Day 4 of IPCC-Colfax work at EPCC
Posted: 12 Jun 2015 | 15:41
MPI and vectorisation: Two ends of the optimisation spectrum
Day four of this week of intensive work optimising codes for Xeon Phi saw a range of work. The majority of the effort focussed on the vectorisation performance of CP2K and GS2; looking at the low level details of the computationally-intensive parts of these codes and seeing whether the compiler is producing vectorised codes, and if not is there anything that can be done to make the code vectorise.
All this optimisation work has been driven by profiling and analysis using a range of different tools. As we are aiming for good performance on the Xeon Phi we have primarily been using Intel's Vtune profiler, which will provide a wide range of detail about a codes computational and memory performance on Xeon and Xeon Phi processors. The screenshot below shows an example of profile information from the OpenMP version of CP2K.

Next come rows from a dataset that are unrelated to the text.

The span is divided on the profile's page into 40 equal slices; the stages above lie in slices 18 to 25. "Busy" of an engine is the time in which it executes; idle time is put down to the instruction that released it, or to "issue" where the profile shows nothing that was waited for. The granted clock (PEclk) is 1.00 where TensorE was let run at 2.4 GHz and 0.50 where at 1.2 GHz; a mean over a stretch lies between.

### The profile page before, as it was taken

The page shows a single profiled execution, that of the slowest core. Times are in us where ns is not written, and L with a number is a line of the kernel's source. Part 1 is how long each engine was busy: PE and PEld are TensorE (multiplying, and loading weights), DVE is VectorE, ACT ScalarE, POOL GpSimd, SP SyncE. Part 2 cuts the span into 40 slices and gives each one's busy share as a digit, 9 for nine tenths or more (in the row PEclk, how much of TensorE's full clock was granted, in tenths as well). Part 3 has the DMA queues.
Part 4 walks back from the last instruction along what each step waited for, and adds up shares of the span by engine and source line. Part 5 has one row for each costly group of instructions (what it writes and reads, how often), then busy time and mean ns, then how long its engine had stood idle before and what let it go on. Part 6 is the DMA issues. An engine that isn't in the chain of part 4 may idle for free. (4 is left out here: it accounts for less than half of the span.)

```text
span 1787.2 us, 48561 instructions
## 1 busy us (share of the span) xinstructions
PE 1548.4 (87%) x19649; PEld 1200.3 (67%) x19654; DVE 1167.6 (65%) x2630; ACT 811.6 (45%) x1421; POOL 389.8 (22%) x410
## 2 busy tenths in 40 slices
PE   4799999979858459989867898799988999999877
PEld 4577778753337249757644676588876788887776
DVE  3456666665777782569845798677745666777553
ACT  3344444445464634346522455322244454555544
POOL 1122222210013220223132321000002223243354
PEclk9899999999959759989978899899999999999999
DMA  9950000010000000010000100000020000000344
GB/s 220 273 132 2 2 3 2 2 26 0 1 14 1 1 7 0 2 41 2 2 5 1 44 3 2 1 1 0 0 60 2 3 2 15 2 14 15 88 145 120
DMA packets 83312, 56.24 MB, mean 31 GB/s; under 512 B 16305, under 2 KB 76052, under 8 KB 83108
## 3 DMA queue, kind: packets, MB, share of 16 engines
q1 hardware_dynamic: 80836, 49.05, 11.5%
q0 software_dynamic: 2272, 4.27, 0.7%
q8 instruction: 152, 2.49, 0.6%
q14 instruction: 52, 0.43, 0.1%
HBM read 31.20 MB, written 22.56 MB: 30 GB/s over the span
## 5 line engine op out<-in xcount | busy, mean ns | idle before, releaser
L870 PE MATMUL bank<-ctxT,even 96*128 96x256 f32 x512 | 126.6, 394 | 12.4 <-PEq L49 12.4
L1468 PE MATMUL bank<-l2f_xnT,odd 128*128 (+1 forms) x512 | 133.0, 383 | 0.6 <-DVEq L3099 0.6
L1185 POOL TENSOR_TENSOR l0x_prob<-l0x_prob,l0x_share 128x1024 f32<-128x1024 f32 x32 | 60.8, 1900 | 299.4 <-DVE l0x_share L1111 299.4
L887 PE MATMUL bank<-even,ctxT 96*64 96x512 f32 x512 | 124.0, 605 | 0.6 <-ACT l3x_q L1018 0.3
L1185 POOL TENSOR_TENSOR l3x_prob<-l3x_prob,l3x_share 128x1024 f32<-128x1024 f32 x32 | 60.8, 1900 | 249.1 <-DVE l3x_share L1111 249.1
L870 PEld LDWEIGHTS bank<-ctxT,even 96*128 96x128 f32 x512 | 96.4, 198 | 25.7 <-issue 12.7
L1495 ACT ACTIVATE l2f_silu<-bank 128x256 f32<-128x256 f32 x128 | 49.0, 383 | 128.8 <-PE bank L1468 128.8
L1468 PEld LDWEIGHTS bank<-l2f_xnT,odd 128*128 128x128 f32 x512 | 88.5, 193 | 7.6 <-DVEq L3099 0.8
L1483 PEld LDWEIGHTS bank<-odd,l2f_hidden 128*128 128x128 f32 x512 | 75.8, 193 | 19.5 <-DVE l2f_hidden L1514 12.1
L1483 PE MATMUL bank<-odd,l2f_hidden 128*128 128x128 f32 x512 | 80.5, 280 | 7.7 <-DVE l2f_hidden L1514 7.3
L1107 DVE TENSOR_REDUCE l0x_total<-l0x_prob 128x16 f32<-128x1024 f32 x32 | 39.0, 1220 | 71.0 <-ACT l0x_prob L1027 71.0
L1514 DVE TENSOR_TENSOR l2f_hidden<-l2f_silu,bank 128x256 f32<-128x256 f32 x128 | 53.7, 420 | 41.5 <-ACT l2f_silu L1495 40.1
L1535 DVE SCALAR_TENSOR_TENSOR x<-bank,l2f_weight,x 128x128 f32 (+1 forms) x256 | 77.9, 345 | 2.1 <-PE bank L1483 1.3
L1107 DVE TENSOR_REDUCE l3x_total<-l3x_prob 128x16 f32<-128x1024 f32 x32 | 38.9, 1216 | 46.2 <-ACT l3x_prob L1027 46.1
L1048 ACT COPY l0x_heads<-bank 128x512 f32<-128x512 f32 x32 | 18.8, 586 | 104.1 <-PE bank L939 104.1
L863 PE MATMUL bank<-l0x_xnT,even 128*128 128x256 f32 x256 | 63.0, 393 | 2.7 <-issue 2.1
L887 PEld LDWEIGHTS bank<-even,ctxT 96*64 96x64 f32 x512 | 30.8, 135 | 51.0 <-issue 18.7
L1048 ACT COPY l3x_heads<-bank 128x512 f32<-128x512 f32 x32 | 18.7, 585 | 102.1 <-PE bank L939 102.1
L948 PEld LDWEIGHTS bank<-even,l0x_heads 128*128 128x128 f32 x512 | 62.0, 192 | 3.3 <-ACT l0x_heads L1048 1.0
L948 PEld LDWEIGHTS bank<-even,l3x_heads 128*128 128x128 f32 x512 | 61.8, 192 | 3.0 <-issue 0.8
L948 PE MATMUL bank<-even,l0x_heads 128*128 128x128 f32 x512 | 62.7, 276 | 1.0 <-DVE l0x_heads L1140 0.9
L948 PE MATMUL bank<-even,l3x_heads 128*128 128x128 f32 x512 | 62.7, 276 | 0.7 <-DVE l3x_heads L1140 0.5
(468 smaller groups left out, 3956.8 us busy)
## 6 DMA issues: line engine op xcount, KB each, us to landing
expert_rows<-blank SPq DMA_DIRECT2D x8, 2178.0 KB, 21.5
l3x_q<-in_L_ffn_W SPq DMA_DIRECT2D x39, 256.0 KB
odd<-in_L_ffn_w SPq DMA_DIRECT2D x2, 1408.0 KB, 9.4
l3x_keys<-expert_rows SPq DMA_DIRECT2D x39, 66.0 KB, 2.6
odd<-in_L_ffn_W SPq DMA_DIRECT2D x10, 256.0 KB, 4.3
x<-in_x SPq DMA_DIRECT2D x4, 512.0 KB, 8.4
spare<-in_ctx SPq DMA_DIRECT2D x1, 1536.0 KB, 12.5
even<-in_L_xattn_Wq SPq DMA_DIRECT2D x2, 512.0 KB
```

VTune profile of CP2K OpenMP code
We have also used Allinea's MAP profiler, as this will also analyse code performance of Xeon and Xeon Phi processors, and it is often useful to have the output of two profilers to compare and contrast the results. Indeed, we hope to shortly write up a description of this process for the IPCC web page on the EPCC website detailing how to profile codes in the different profilers and compare the results. Intel's Vector Advisor tool has also been useful to help with understanding vector performance and problems. Vector Advisor does not work with Xeon Phi processors, but will help understand the loops inside a program, which will vectorise well, and where there are problems that will hamper vectorisation.
EPCC has previously undertaken significant work attempting to improve the vectorisation performance of CP2K, documented in this report. However, it's always good to have another set of experts take a look at a problem, a fresh set of eyes and a different approach can often find problems and opportunties previously overlooked. So far we've not found any major new code changes or issues that could improve the vectorisation of CP2K. One of the challenges of the core computational kernels in CP2K is that they often iterate over small loops (tens of iterations). This often means that it is possible to vectorise these loops, but does not provide large performance benefits from doing so. One of the approaches we have considered investigating in the past is to look at implementing vectorisation at a higher level in the code (vectorise over the outer loops of the computational kernels rather than the inner loops). This does involve some restructuring of the code, so we haven't done proper investigations of this optimisation yet, but the work we have done this week on CP2K vectorisation does confirm that this is probably the only real choice we have to get better vector performance so we will focus on this over the coming weeks.
Finally, we have also been investigating the MPI performance of CP2K, using both CrayPat (Cray's profling tool) and ITAC (Intel's Trace Analyzer and Collector). In general CP2K scales well using MPI communications, but there are a couple of places where performance could be improved. We identified that a lot of time was being spent waiting for messages, and also waiting for collective operations to create MPI communicators, as shown in the following pictures.
Picture of the ITAC profiler timeline for MPI messages in a CP2K run
The MPI part of CP2K seems to be spending quite a lot of time waiting for messages to arrive, or waiting on collective operations (particularly the MPI_Comm_create routine). Looking at the operations the code is doing it should be possible to do this work without waiting for other processes as the data being sent and received is generally read only. It looks like processes are effectively locking sections of matrices whilst they work on them, but these matrices should be read only for this part of the operation. However, we have only been looking at this operation for a short amount of time so it is very possible that there are things going on here that we haven't fully appreciated and there are good reasons for these waits. Still, if we can remove these waits we have a chance to signfiicantly improve the performance of the code as the wait routines come out as the highest item on our profile for the particular core count and benchmark being used here. This performance improvement would be even more significant on the Xeon Phi as it generally has slower MPI performance than the host and requires more MPI processes.
ITAC profile showing processes waiting for MPI_Comm_create to finish
We have also been looking at the vectorisation performance of GS2. The profiler and Vector Advisor have reported that there are a number of loops that take a large amount of run time for the code, but also that they tend to be memory bound rather than compute bound (waiting on data to be loaded from memory rather than waiting for the processor to compute instructions). The core compuational loops are vectorising well, there is no sign of significant problems here, although like CP2K the loops are quite small so there may be scope in collapsing them with the outer loop to give a bigger number of loops to vectorise over. Another suggestions has been that there may be merit in splitting a large loop body up into smaller sections, storing the temporary results of each of those loop sections in aligned vector arrays, and completing the loops by iterating over each of these sections (storing the temporary values in fully aligned arrays and using smaller loop bodies may help with vector performance).
However, given that we seem to be dominated by the memory performance rather than compute performance for these loops, another valid approach would be to restructure the loops so they only contain one significant array per loop, iterating over the elements of an array required for that section of the loop and then moving on to the next section of the calculation in a separate loop. There is a chance this may improve cache usage and reduce register pressure on the processor and therefore improve performance.
We are going to undertake a couple of small tests on GS2 using both of these approaches to see if it does make a performance difference for the code and then take developments from there.